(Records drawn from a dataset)
====

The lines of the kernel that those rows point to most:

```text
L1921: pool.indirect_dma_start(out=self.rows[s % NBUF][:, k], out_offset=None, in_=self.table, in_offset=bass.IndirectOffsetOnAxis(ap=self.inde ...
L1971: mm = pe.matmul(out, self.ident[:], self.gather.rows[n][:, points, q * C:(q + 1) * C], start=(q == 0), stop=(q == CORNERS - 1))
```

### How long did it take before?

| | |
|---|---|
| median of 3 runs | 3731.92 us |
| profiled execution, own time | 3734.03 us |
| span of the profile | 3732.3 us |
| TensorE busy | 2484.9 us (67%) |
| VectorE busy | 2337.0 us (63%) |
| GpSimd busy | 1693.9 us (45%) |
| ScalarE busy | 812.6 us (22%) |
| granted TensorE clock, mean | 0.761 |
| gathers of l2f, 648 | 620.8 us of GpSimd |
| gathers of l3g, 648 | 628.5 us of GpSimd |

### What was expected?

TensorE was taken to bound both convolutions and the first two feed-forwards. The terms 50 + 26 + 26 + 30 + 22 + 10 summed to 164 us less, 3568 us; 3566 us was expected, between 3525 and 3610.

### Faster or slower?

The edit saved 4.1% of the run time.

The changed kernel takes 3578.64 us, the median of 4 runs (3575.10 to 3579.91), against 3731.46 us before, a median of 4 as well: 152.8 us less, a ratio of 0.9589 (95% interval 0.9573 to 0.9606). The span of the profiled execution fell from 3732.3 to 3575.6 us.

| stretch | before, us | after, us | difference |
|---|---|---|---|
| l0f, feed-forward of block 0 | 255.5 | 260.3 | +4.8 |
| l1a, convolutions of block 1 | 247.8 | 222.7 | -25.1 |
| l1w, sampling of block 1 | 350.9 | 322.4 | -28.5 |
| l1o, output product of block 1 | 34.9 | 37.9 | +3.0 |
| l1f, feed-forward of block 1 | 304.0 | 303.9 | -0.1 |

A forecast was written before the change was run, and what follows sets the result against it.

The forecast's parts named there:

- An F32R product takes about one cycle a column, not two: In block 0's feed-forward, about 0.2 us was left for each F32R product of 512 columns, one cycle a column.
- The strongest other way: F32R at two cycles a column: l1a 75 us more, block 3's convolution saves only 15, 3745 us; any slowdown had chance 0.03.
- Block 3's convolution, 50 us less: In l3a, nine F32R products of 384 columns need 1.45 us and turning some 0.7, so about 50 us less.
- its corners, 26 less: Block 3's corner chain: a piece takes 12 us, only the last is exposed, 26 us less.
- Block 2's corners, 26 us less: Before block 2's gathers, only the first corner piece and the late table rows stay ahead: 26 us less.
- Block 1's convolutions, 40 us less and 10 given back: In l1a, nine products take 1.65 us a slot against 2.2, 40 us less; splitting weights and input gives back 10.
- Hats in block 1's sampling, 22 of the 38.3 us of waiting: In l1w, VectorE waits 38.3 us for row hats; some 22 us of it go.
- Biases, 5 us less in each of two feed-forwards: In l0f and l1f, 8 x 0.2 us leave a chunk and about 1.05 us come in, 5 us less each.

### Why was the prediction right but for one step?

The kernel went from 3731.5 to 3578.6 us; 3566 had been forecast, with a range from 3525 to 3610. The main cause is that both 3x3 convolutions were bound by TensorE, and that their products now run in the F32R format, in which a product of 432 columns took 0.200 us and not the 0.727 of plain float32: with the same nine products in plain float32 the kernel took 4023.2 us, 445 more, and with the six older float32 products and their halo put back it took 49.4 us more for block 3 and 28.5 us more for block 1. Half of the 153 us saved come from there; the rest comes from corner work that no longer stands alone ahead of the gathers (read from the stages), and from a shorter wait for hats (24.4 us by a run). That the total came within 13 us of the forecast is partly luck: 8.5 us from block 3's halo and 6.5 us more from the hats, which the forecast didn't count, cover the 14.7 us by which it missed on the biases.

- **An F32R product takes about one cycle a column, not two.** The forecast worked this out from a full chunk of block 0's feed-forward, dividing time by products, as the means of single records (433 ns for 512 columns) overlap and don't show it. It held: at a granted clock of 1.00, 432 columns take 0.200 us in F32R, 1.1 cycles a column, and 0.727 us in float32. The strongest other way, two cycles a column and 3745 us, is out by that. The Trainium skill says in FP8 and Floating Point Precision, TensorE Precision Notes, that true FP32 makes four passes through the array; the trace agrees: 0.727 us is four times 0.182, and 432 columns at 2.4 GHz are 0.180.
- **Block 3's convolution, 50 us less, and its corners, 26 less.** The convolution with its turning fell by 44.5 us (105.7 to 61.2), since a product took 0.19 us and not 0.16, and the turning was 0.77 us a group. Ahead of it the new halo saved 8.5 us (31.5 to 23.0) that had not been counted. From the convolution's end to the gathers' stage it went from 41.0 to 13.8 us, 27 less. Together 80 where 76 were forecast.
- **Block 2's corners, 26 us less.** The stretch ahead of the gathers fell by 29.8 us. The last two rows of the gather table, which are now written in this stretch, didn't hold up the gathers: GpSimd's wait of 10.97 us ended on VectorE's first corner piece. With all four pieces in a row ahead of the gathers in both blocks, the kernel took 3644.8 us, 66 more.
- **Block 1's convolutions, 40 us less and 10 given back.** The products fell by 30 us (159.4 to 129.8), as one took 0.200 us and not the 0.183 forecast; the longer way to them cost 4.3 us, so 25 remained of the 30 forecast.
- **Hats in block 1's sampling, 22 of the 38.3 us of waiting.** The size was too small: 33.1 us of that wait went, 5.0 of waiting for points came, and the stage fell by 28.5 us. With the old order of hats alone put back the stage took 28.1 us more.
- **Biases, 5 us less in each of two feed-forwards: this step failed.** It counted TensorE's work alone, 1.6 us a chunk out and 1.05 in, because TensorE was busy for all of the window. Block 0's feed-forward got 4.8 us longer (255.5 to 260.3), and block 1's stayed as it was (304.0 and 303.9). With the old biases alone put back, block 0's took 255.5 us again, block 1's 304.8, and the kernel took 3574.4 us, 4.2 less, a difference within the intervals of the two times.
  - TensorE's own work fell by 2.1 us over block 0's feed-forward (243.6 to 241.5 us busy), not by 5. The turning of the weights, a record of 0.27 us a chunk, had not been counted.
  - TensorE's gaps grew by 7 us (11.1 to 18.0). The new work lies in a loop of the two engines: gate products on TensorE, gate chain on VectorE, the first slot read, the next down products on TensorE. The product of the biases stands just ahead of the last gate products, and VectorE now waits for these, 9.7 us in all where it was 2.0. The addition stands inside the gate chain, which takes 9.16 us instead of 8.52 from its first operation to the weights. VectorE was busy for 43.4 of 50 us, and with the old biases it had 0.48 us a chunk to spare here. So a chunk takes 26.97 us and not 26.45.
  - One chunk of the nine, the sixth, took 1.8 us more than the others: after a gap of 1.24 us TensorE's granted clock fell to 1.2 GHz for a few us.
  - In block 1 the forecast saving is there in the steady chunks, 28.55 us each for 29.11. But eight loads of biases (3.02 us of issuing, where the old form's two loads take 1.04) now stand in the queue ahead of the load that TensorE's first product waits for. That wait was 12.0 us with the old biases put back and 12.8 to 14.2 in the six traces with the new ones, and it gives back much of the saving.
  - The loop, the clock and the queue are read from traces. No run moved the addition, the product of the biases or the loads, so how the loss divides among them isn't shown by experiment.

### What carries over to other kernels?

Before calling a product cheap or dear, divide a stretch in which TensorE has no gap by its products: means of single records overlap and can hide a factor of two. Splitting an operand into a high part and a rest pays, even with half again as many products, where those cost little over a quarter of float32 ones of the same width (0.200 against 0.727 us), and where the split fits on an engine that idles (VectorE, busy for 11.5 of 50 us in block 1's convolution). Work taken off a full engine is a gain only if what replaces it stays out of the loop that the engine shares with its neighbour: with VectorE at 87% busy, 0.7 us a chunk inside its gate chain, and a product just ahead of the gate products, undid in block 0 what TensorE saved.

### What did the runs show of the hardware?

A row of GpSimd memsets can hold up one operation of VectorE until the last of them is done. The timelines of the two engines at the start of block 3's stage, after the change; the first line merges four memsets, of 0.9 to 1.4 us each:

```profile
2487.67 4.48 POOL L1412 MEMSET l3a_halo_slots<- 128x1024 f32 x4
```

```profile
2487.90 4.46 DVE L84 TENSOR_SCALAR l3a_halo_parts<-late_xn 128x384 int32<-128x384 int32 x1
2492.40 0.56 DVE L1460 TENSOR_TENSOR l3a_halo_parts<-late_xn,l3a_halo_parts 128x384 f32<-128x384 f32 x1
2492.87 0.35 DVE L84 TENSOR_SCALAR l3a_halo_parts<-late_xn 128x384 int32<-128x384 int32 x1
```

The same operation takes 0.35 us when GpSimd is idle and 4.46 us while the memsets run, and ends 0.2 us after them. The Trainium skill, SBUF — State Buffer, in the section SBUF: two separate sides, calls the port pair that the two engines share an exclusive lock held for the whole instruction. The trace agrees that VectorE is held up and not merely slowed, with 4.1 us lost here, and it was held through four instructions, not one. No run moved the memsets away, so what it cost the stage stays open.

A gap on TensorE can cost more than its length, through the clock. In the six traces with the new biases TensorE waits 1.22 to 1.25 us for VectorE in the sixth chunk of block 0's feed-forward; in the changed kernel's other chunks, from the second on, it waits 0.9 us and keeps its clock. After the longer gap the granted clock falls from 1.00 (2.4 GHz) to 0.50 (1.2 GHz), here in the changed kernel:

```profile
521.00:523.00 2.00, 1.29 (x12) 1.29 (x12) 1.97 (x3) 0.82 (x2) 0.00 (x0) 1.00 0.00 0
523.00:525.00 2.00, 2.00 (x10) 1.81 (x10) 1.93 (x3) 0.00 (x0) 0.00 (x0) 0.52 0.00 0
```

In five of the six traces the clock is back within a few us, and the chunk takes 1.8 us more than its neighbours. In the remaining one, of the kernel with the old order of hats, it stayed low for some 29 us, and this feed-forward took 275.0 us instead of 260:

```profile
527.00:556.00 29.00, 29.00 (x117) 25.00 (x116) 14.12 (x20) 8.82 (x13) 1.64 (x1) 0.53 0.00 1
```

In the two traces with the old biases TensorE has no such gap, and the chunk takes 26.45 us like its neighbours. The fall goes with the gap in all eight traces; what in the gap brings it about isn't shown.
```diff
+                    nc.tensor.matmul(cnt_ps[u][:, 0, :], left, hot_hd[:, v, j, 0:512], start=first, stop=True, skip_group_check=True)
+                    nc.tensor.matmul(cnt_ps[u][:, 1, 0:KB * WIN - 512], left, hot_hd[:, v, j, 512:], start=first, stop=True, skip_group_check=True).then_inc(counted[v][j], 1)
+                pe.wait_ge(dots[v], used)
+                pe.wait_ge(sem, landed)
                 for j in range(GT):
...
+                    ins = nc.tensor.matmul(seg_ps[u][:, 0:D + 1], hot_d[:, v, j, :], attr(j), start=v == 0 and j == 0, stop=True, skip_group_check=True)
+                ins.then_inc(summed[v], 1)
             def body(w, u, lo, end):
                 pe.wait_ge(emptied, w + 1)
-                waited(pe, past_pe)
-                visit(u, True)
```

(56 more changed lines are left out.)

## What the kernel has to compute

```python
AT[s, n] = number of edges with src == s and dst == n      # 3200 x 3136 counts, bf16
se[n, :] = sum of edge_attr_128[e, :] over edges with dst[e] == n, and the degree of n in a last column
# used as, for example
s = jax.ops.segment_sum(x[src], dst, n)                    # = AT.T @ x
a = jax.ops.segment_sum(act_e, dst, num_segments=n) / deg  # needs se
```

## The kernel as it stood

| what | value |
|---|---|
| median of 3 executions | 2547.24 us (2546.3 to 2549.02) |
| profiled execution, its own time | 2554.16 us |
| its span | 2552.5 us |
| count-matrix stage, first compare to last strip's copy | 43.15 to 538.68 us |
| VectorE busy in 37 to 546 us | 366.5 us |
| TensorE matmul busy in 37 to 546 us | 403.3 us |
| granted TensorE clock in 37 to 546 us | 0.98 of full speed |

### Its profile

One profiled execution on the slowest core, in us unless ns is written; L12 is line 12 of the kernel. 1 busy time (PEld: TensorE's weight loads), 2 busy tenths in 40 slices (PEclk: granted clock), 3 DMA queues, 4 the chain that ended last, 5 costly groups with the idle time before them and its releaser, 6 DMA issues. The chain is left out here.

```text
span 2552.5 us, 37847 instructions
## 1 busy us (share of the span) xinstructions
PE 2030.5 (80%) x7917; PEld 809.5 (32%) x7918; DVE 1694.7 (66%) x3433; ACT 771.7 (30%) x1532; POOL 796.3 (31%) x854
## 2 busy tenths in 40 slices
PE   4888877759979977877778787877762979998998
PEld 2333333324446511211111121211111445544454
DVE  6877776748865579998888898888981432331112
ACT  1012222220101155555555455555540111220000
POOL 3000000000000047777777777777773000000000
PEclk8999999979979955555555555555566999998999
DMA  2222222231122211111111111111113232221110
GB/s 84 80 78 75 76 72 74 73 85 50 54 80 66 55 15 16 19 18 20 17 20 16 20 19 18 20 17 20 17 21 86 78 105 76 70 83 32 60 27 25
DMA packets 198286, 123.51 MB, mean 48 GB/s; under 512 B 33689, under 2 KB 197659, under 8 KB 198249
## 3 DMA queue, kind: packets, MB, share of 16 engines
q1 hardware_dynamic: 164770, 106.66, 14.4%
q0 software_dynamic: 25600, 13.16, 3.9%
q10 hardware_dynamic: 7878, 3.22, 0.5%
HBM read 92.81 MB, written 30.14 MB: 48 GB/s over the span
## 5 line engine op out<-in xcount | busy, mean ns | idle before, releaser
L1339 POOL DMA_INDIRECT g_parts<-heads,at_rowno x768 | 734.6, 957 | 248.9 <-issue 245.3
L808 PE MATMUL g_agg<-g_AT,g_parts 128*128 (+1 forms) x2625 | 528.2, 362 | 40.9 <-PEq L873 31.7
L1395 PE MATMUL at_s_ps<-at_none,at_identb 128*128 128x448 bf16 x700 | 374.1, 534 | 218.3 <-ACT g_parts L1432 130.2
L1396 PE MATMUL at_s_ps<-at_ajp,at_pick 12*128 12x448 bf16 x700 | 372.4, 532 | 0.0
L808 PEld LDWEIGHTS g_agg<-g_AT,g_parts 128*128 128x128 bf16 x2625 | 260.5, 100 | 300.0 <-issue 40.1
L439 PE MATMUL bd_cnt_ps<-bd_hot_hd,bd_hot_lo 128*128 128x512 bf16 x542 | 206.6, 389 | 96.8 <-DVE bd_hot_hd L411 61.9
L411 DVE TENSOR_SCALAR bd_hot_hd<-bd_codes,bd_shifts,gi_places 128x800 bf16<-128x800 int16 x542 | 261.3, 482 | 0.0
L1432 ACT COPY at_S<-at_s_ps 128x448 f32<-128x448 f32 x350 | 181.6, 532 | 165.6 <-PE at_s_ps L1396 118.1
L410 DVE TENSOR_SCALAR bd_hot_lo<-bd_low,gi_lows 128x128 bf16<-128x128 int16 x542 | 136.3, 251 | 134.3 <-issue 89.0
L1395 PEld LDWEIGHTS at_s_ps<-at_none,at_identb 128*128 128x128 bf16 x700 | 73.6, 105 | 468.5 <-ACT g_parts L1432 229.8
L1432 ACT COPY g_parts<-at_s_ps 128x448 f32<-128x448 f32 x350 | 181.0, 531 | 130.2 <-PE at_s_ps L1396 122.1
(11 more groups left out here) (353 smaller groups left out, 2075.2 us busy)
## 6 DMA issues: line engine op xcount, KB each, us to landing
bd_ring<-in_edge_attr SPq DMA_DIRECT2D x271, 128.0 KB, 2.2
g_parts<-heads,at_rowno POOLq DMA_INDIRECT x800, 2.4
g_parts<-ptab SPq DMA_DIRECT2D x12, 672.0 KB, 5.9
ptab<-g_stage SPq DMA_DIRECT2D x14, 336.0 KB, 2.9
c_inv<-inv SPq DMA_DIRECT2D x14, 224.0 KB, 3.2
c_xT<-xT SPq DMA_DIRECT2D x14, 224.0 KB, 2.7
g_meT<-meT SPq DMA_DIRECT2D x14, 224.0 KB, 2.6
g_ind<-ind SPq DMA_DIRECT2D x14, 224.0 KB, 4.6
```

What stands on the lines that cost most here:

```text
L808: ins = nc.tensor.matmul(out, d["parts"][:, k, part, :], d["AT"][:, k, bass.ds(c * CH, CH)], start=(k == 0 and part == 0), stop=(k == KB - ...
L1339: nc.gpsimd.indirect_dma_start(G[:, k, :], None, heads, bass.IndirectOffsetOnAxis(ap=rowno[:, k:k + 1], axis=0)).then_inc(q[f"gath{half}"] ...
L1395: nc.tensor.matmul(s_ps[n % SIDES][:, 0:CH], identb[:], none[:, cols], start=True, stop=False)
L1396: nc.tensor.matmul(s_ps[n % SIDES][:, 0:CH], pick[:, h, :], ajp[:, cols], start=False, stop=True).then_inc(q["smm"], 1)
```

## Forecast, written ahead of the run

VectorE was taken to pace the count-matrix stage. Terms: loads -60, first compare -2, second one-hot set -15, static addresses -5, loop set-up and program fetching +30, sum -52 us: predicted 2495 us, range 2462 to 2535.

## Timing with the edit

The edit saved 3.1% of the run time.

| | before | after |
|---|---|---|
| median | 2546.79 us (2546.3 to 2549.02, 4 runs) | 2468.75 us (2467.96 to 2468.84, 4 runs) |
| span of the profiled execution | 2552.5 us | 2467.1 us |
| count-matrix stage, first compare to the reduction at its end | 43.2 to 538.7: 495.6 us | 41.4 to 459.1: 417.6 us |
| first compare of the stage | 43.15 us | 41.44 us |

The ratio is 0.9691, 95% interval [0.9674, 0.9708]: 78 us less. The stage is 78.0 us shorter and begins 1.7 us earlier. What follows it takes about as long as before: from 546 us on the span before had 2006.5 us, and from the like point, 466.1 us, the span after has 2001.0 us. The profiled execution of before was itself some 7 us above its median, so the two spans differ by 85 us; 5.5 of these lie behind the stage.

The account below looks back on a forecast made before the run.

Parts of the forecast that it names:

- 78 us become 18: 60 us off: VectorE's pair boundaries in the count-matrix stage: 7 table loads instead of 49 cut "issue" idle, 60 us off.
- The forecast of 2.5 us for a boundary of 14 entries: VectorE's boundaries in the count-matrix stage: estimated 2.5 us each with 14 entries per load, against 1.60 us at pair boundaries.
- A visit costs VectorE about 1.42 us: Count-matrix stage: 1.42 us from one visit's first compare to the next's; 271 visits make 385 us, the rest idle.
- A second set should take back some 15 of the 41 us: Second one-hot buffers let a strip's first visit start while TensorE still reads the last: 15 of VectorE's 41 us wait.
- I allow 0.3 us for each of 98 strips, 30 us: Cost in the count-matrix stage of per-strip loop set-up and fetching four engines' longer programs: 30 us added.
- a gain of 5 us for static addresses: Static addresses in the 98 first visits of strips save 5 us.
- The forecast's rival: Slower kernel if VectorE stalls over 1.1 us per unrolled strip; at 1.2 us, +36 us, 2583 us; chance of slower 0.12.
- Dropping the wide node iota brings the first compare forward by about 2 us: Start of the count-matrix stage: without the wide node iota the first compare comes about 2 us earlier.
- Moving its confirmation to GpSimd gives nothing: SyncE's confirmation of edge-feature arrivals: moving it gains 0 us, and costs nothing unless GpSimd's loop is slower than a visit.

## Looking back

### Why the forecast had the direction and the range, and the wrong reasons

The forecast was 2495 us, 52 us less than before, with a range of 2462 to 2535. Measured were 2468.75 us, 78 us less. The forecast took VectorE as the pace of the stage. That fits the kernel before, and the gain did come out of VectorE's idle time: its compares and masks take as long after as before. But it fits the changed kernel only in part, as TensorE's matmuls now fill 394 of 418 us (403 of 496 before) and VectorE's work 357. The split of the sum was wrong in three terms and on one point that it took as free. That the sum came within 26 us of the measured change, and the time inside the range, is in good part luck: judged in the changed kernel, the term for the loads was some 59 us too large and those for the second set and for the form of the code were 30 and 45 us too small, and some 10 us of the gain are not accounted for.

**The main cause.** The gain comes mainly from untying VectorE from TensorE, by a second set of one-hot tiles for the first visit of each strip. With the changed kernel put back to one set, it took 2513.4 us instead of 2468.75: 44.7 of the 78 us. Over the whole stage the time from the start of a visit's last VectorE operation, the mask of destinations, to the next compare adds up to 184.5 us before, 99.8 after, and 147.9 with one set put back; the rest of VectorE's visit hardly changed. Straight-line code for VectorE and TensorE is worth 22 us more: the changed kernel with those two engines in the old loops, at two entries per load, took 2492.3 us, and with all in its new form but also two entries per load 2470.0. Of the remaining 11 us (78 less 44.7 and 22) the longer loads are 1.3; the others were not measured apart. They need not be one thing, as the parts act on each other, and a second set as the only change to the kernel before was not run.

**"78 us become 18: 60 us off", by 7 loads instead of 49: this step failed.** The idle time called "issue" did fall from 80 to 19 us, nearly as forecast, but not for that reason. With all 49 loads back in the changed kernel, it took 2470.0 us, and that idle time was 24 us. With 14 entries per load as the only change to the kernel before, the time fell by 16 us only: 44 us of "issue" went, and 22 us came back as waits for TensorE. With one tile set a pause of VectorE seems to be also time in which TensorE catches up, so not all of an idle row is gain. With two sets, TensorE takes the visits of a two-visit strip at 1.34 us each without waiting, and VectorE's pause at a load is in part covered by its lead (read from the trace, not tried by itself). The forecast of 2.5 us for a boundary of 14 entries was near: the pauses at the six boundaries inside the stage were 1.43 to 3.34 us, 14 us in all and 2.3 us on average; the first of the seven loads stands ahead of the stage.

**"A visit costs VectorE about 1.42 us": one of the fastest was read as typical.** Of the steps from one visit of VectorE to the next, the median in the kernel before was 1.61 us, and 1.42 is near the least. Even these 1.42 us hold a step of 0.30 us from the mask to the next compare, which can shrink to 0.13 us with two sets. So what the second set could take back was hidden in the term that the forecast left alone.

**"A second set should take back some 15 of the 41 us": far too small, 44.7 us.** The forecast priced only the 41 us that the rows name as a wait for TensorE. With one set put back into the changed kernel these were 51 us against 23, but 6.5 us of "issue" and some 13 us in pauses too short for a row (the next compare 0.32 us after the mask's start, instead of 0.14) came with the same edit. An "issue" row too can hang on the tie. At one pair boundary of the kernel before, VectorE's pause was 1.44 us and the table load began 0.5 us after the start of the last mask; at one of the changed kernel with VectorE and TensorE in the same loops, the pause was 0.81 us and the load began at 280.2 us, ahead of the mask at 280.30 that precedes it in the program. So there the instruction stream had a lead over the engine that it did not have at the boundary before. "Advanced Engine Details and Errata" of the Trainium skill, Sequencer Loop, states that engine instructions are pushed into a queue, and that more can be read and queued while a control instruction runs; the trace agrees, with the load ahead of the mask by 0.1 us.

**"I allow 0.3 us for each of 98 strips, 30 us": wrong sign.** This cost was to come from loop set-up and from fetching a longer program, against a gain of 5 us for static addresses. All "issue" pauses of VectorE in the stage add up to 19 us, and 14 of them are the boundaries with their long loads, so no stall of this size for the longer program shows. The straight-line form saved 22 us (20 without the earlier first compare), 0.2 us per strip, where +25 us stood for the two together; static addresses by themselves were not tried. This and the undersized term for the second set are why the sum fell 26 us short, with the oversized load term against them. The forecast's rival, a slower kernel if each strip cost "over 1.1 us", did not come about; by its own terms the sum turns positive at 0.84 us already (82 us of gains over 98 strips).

====

• _Exercise prompt_:
The word "unless" appears in some lines above. Return every one of those lines.

• _Response_:
One profiled execution on the slowest core, in us unless ns is written; L12 is line 12 of the kernel. 1 busy time (PEld: TensorE's weight loads), 2 busy tenths in 40 slices (PEclk: granted clock), 3 DMA queues, 4 the chain that ended last, 5 costly groups with the idle time before them and its releaser, 6 DMA issues. The chain is left out here.
- Moving its confirmation to GpSimd gives nothing: SyncE's confirmation of edge-feature arrivals: moving it gains 0 us, and costs nothing unless GpSimd's loop is slower than a visit.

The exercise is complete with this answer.